We compared our concurrent incidence proportions with the US rates reported in Cagney et. al. (2017)¹⁸ using SEER data. Their study population restricted to patients 18 years and older and invasive cancer only while our study population has no restriction on age at diagnosis and include in situ cancer diagnosis.

For cancer sites such as esophagus, colorectal, renal, and melanoma, the concurrent incidence proportions are consistent between the two countries, considering the 95%CIs of our estimates. For example, the Canadian IP for melanoma was 0.73 (95% CI 0.61-0.84) and the US IP was 0.65, which is within our 95%CI.
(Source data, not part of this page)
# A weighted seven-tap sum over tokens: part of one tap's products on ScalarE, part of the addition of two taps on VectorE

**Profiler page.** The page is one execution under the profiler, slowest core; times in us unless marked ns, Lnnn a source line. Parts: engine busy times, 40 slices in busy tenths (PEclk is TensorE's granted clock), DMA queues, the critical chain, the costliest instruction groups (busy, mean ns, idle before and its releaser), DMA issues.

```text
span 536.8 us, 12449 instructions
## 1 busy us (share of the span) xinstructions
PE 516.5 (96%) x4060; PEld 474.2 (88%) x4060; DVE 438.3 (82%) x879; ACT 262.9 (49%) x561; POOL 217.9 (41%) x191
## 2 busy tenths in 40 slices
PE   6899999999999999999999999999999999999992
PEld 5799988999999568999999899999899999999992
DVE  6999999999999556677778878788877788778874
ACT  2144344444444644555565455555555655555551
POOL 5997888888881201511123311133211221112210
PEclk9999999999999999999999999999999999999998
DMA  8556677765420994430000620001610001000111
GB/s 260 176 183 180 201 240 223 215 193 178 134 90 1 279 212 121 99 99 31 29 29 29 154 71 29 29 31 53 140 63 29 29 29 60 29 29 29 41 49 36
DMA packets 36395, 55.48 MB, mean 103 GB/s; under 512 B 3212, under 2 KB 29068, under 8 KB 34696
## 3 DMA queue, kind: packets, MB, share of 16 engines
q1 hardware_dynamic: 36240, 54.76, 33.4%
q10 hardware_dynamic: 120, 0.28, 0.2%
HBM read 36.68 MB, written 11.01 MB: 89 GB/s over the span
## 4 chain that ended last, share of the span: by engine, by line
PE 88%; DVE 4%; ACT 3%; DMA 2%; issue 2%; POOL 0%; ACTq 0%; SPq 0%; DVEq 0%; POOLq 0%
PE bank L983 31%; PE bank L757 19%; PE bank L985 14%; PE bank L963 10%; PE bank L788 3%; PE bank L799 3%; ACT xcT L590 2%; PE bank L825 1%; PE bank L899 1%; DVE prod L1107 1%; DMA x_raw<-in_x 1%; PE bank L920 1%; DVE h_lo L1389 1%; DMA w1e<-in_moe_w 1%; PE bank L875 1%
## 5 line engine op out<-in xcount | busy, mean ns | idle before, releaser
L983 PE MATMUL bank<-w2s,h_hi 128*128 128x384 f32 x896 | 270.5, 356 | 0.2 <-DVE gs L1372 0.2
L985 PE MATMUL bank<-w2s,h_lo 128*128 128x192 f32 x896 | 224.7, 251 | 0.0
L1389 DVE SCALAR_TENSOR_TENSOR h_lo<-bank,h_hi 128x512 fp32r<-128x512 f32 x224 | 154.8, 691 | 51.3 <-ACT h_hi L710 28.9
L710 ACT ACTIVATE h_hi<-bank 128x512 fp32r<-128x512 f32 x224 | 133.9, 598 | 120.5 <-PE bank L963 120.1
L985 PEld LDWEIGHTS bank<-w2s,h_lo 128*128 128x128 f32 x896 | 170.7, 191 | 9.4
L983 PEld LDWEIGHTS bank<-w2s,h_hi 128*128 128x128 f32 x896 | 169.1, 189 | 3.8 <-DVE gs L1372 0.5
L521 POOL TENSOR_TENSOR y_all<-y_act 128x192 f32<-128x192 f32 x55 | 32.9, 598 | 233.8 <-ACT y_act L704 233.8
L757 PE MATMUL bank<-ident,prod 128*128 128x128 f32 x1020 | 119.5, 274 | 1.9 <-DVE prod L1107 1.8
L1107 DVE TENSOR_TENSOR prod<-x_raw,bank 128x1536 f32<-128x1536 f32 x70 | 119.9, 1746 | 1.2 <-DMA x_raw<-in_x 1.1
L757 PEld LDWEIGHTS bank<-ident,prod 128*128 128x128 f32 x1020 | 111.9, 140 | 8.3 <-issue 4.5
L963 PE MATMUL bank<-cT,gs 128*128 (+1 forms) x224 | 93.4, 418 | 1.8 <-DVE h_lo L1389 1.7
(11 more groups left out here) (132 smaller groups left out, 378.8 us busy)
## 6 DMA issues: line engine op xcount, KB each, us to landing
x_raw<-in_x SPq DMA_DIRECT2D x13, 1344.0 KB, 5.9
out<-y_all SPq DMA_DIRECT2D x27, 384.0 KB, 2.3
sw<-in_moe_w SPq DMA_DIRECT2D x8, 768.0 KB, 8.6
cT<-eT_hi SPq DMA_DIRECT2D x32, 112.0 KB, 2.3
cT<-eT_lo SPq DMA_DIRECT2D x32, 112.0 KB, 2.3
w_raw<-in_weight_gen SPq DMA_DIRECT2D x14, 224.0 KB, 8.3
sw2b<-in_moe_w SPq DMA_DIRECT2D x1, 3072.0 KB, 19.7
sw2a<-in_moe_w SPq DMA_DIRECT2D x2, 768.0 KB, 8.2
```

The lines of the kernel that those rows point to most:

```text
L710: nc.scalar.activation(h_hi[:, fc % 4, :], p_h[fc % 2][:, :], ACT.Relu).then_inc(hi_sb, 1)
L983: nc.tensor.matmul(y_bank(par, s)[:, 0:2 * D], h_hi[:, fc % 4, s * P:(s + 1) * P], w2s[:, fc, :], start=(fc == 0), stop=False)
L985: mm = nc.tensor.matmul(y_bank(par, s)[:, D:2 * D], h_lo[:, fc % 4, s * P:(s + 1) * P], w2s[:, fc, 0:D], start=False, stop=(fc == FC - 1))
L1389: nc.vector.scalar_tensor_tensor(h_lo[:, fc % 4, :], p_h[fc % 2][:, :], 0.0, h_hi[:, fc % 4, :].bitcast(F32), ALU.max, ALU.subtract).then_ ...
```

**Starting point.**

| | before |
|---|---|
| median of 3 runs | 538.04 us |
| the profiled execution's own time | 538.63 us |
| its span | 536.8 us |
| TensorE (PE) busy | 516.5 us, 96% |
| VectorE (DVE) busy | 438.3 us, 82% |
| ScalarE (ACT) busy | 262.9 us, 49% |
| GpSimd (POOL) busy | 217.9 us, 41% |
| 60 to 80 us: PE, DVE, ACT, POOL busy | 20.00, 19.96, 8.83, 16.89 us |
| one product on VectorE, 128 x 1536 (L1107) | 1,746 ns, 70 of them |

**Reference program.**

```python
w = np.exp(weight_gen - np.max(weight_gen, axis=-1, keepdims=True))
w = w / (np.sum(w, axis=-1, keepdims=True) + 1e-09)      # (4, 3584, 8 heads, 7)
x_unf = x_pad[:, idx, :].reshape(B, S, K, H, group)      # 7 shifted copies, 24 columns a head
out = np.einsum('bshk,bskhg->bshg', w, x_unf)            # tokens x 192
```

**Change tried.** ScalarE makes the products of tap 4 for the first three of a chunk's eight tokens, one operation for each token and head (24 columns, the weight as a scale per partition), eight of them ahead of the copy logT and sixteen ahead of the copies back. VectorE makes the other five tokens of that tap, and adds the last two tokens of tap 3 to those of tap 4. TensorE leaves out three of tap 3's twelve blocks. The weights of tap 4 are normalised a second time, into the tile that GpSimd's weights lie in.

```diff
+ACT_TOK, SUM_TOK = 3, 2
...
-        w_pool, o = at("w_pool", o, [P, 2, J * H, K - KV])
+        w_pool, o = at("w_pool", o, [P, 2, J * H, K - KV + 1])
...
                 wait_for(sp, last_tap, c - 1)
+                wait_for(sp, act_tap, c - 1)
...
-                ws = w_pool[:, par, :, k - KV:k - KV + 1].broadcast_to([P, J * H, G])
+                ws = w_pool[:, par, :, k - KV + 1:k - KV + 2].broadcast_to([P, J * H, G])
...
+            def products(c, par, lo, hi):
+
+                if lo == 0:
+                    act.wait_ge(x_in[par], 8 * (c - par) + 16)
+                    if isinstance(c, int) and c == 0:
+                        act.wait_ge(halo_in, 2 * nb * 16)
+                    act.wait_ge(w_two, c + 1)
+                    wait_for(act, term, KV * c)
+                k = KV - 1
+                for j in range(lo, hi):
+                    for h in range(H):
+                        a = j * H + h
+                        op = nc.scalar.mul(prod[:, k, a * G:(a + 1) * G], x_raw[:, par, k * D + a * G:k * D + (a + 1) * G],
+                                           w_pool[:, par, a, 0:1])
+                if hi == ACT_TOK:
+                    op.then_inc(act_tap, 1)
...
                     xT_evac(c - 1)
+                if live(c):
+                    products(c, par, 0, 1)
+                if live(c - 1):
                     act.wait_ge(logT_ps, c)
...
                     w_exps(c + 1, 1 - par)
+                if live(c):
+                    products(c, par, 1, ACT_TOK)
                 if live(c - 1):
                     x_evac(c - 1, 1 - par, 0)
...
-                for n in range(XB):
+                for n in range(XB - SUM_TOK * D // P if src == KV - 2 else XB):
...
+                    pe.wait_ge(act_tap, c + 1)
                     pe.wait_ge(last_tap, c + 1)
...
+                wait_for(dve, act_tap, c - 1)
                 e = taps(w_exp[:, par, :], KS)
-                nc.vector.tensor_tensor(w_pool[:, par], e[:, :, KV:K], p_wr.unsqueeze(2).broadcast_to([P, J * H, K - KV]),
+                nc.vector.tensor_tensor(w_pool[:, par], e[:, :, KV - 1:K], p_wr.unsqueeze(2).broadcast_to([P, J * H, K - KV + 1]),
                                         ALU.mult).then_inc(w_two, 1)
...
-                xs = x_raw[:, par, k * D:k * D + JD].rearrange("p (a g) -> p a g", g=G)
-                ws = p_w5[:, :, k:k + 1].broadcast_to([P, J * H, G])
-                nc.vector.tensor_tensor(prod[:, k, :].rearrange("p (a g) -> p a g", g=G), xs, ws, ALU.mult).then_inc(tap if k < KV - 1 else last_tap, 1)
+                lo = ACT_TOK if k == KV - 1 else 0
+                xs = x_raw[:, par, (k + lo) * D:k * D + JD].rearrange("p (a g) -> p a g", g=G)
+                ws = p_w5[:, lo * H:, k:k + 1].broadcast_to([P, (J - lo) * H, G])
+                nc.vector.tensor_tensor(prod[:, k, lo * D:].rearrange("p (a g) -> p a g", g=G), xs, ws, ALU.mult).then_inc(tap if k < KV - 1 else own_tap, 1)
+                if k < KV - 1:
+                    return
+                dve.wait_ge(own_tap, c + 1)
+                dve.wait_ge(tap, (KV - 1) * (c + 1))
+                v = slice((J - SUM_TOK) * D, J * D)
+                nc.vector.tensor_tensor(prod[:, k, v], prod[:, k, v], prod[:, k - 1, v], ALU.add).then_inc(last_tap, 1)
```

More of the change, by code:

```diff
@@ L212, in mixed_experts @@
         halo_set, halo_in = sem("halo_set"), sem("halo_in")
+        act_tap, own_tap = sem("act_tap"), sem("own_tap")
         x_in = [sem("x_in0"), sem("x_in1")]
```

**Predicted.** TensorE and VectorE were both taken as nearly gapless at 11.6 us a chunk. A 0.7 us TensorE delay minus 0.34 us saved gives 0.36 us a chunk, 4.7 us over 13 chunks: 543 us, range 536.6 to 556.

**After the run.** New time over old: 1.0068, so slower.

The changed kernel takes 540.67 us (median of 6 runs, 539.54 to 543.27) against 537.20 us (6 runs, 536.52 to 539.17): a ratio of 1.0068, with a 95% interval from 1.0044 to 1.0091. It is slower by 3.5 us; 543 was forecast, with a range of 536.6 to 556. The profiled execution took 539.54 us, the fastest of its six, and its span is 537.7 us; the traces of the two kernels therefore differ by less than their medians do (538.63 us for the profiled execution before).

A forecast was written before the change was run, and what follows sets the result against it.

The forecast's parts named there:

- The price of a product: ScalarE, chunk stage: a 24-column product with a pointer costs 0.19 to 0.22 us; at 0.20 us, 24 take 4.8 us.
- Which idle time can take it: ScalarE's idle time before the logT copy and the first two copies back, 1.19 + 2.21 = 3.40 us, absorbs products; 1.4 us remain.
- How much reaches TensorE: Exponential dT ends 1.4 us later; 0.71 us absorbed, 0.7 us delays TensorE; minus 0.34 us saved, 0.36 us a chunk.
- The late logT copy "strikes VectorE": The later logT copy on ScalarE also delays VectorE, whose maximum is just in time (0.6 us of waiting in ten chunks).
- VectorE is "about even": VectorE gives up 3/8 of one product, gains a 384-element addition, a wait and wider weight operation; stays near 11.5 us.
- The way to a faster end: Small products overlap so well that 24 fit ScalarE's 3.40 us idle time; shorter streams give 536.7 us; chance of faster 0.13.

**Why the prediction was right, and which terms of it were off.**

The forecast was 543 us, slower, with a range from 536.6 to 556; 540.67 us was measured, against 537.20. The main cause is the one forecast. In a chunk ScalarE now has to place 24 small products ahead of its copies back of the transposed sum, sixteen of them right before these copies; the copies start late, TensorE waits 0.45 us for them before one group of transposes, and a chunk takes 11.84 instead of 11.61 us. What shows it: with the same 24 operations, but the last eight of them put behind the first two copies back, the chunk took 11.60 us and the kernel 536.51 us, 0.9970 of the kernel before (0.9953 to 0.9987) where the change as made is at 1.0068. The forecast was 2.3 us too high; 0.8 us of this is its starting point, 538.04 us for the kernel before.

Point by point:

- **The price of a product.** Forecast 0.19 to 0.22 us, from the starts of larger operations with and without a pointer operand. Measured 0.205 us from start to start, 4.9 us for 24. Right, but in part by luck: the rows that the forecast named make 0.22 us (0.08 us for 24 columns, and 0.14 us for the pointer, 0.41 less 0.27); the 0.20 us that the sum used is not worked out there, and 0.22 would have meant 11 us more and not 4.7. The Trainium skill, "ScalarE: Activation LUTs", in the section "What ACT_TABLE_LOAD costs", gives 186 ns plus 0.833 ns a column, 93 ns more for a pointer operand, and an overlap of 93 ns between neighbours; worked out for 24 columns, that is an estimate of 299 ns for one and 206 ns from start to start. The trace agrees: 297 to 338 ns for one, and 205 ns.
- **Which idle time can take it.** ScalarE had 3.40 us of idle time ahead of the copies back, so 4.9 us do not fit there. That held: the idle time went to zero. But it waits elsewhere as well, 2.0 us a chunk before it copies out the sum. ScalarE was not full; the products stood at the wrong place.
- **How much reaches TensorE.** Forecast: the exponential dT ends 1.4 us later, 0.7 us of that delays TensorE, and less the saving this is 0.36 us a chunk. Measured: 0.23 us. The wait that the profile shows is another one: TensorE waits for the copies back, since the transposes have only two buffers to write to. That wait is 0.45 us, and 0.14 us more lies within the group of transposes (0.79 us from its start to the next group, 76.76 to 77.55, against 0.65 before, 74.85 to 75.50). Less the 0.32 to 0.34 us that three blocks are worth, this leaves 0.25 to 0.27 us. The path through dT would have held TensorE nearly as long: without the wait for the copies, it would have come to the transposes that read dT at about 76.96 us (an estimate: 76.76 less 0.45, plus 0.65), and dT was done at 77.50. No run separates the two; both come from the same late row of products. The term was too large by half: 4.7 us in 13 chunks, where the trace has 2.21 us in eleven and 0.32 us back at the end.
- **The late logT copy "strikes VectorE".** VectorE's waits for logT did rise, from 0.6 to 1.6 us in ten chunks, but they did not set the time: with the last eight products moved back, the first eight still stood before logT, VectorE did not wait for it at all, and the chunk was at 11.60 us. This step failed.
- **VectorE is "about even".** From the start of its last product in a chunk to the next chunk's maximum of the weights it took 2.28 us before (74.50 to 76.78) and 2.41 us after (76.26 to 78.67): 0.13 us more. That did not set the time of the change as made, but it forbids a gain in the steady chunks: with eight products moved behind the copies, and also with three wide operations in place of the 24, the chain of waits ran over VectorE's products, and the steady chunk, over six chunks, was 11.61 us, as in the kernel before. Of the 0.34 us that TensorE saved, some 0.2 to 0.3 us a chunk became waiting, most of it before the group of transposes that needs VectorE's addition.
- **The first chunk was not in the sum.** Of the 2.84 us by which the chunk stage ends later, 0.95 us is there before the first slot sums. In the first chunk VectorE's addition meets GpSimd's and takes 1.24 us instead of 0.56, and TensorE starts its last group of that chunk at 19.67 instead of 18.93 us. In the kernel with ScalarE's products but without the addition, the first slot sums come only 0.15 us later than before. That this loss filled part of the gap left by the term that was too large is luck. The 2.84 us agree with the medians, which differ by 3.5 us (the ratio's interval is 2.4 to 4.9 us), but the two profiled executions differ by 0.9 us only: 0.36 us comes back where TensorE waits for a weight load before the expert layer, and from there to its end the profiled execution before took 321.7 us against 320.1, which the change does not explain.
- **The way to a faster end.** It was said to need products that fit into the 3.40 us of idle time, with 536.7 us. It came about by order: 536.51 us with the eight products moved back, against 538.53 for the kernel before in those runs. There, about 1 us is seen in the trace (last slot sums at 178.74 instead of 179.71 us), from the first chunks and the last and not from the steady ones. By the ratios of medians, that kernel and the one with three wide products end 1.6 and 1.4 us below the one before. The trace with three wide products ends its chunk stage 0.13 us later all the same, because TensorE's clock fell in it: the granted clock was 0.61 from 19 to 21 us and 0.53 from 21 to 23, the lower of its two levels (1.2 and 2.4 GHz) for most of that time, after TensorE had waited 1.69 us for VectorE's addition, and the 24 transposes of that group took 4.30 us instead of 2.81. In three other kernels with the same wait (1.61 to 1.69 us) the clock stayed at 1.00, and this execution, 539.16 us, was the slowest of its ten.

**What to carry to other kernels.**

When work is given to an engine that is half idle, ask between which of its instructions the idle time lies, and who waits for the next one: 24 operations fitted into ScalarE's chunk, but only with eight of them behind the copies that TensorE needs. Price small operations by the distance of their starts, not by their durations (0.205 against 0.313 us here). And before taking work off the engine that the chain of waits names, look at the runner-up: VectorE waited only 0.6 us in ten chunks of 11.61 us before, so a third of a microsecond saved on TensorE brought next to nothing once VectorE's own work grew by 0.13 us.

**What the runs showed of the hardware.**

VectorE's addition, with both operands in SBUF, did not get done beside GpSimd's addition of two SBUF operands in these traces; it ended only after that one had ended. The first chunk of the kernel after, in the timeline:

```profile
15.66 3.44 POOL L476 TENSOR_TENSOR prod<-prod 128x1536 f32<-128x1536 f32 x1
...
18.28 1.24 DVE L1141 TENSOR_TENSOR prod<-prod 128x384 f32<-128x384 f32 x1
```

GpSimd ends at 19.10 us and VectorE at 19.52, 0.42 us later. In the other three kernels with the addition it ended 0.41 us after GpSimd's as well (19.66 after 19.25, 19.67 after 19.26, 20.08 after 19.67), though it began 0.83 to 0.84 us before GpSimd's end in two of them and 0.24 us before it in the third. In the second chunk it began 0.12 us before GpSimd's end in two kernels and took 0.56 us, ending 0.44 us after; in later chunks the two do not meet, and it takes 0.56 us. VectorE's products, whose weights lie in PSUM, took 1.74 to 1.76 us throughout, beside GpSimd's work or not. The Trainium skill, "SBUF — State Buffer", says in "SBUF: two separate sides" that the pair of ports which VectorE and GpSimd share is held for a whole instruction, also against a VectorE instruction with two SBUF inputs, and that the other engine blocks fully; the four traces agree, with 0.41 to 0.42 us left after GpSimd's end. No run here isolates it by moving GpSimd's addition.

For breast and lung cancers, the Canadian concurrent BM estimates were indeed considerably lower. Canada has organized breast cancer screening programs in each provinces, which could contribute to a smaller proportion of stage 4 breast cancer in Canada than in US. For example, in Alberta where the authors are based, the stage 4 breast cancer account for 3.3% of all breast cancer diagnosis in 2004-2010 while Cagney reported 5.4% of all breast cancer were stage 4. This may explain a lower IP in breast cancer patients in Canada. As for lung cancer, we don’t have an explanation which can be investigated in a future study.